WORK REQUIRED:
Among the entries that follow, count the lines that contain the word "attention" and say how many there are, writing nothing else.

Records from a dataset:
+ + + +

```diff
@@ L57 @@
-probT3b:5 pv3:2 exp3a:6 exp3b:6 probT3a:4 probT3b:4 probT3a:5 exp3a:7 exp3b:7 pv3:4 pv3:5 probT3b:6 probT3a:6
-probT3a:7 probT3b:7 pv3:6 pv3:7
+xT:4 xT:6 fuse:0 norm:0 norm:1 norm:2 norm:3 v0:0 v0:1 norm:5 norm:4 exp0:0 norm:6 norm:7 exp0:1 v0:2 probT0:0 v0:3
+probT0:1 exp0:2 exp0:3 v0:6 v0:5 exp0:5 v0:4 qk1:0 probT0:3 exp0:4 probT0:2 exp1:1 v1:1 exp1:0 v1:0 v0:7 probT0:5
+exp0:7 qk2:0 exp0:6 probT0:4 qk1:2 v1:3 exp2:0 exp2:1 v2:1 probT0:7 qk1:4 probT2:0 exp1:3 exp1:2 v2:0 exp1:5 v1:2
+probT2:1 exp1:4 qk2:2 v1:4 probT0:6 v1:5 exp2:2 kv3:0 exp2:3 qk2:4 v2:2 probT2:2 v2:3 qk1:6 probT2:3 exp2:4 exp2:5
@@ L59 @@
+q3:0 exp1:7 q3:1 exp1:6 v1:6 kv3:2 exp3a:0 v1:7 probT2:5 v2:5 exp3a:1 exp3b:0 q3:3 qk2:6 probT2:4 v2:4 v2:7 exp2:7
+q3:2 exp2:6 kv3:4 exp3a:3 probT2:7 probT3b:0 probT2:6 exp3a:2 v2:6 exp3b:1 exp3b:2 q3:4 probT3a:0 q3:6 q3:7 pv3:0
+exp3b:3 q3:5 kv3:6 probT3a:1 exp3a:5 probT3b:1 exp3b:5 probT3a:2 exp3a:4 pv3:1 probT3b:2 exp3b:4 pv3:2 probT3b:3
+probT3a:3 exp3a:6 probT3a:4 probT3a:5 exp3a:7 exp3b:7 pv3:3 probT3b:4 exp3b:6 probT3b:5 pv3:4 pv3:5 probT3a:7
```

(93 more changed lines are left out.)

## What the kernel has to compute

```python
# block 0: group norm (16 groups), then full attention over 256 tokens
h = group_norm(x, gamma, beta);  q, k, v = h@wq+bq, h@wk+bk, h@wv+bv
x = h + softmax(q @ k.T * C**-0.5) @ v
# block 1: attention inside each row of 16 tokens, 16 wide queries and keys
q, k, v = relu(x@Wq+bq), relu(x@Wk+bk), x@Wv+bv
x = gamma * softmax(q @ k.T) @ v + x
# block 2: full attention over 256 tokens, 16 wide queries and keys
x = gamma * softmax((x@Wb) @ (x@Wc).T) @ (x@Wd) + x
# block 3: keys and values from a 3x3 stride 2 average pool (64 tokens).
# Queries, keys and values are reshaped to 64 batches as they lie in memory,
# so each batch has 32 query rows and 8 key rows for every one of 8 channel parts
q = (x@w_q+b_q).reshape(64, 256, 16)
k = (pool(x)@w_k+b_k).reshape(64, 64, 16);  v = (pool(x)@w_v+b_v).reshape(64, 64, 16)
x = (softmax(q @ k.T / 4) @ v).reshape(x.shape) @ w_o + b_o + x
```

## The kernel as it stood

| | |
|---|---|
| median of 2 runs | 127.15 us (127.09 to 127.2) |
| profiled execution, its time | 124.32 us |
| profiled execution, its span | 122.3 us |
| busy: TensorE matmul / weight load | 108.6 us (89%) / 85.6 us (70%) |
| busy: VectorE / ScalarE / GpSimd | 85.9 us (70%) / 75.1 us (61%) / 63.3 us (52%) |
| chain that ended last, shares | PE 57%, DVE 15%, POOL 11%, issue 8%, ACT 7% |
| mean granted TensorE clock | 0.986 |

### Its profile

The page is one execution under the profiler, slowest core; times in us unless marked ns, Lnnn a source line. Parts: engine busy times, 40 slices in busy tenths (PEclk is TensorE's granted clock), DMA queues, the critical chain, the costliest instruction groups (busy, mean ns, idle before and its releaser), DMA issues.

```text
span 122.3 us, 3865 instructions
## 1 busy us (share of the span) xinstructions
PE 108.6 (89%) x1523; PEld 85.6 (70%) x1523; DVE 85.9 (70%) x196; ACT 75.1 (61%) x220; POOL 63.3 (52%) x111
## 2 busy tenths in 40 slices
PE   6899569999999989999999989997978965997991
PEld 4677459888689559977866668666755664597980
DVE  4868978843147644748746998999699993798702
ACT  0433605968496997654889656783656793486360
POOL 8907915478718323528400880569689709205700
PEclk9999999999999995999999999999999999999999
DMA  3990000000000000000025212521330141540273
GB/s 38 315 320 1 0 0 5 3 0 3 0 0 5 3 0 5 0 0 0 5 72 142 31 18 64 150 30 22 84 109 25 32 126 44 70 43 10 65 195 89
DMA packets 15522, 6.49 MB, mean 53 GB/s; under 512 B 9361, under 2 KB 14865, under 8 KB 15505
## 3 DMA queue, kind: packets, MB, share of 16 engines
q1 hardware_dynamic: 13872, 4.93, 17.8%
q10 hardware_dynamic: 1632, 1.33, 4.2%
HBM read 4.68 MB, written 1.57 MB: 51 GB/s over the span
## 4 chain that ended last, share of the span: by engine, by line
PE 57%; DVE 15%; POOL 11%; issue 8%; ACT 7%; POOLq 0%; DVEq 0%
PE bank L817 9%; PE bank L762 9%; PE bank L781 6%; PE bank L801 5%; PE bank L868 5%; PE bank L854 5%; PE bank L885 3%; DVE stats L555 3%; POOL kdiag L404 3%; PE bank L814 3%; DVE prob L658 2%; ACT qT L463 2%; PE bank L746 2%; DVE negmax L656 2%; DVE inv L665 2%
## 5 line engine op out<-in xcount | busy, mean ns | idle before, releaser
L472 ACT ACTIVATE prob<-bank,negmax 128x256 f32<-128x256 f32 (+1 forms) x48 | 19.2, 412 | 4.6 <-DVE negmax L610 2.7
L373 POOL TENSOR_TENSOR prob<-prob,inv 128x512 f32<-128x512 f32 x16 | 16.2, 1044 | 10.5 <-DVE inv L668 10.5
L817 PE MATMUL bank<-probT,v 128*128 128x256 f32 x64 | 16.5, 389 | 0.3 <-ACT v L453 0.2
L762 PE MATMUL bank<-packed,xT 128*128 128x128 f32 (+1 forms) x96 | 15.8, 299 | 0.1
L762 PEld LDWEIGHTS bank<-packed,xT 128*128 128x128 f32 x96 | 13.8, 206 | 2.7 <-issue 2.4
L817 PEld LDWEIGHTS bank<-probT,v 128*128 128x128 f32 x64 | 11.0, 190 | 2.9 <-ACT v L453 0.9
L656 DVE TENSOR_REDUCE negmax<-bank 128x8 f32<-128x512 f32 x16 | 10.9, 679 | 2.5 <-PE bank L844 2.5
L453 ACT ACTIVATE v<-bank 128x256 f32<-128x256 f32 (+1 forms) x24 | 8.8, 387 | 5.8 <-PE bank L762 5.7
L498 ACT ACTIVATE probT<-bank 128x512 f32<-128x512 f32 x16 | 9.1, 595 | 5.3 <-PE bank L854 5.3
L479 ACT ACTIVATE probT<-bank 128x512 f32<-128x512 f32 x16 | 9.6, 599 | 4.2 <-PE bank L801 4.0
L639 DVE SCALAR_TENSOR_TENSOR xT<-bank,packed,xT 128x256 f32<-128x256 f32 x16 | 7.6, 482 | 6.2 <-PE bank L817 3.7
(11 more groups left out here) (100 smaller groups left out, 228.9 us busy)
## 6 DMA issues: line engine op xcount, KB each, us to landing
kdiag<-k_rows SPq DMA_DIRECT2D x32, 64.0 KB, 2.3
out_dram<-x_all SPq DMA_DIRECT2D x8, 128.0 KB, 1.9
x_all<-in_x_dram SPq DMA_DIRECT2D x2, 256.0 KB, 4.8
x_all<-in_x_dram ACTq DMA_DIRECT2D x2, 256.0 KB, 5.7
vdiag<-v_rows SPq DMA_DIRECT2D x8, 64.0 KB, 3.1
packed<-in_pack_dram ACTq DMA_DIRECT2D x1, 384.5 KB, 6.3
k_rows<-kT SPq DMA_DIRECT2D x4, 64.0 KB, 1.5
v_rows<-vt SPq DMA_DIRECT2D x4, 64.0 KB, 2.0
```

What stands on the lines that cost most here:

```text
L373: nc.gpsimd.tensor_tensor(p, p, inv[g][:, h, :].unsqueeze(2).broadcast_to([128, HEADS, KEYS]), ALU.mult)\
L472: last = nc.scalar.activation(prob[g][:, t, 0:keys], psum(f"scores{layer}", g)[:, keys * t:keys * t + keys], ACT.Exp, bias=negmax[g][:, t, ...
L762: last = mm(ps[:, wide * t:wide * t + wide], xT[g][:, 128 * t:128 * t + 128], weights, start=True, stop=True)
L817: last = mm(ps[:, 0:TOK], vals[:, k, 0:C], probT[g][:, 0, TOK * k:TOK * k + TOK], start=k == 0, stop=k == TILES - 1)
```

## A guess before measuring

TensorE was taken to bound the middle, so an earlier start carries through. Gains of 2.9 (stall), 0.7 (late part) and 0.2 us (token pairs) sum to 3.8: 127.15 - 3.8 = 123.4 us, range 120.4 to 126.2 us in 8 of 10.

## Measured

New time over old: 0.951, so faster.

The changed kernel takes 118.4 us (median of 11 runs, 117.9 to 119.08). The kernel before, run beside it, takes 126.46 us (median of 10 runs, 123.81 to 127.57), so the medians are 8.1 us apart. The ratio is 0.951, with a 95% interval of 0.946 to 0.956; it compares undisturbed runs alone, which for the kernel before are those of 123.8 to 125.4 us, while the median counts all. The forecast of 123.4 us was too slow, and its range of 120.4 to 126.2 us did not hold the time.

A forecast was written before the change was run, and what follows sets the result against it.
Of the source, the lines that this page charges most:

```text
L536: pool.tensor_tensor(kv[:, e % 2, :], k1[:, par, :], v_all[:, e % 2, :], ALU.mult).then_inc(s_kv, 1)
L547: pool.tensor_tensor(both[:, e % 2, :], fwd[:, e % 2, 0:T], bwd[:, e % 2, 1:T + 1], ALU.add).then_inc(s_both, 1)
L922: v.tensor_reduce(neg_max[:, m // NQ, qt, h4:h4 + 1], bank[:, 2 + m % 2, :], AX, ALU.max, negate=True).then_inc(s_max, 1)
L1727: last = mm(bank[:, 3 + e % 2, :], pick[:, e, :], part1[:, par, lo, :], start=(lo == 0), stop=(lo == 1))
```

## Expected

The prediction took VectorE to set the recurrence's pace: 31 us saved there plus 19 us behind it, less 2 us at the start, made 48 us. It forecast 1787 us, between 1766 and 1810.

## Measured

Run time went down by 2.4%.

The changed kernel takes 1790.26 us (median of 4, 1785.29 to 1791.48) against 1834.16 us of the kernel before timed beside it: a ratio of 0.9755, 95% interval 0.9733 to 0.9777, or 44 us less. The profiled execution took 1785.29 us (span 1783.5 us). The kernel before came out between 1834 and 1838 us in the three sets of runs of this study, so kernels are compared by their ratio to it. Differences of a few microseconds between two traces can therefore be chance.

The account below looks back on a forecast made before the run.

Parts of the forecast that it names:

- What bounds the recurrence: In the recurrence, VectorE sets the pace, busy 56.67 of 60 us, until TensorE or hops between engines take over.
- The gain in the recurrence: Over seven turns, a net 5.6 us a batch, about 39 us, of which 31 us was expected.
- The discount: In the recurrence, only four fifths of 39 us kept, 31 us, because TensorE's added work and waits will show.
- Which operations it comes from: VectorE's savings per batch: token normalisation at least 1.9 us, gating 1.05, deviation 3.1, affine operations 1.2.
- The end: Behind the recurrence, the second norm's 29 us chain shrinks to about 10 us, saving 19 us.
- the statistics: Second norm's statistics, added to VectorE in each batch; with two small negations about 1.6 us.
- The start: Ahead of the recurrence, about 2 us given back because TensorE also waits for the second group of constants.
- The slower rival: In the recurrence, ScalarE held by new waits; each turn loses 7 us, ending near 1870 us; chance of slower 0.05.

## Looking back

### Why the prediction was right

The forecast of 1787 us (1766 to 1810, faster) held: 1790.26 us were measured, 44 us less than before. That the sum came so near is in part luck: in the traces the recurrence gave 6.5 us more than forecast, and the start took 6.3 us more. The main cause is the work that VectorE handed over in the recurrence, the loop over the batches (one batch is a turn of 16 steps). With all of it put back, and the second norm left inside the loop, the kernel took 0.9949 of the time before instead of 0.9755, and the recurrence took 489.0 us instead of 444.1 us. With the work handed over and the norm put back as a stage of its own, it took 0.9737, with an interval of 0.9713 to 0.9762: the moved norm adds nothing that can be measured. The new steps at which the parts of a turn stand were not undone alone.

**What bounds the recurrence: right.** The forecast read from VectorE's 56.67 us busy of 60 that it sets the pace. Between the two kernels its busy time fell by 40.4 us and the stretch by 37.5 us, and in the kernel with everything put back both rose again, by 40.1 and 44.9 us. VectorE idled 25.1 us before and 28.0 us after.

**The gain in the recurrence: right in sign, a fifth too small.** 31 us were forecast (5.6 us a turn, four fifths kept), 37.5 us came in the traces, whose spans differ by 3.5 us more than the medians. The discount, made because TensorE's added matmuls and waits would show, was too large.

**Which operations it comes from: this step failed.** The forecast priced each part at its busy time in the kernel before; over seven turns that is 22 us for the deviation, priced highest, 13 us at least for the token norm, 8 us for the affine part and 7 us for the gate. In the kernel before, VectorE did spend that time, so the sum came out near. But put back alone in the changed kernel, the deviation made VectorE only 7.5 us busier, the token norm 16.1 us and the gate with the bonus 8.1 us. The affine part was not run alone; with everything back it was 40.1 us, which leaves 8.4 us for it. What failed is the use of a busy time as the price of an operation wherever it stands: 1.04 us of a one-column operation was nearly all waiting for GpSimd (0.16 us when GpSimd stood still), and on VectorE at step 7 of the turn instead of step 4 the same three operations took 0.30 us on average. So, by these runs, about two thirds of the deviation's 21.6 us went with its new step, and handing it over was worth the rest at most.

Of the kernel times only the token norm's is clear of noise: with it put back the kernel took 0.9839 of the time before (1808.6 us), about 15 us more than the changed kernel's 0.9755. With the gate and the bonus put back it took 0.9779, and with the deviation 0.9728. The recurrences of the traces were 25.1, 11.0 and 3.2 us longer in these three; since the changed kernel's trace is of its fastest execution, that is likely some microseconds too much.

+ + + +

ANSWER SPACE:
3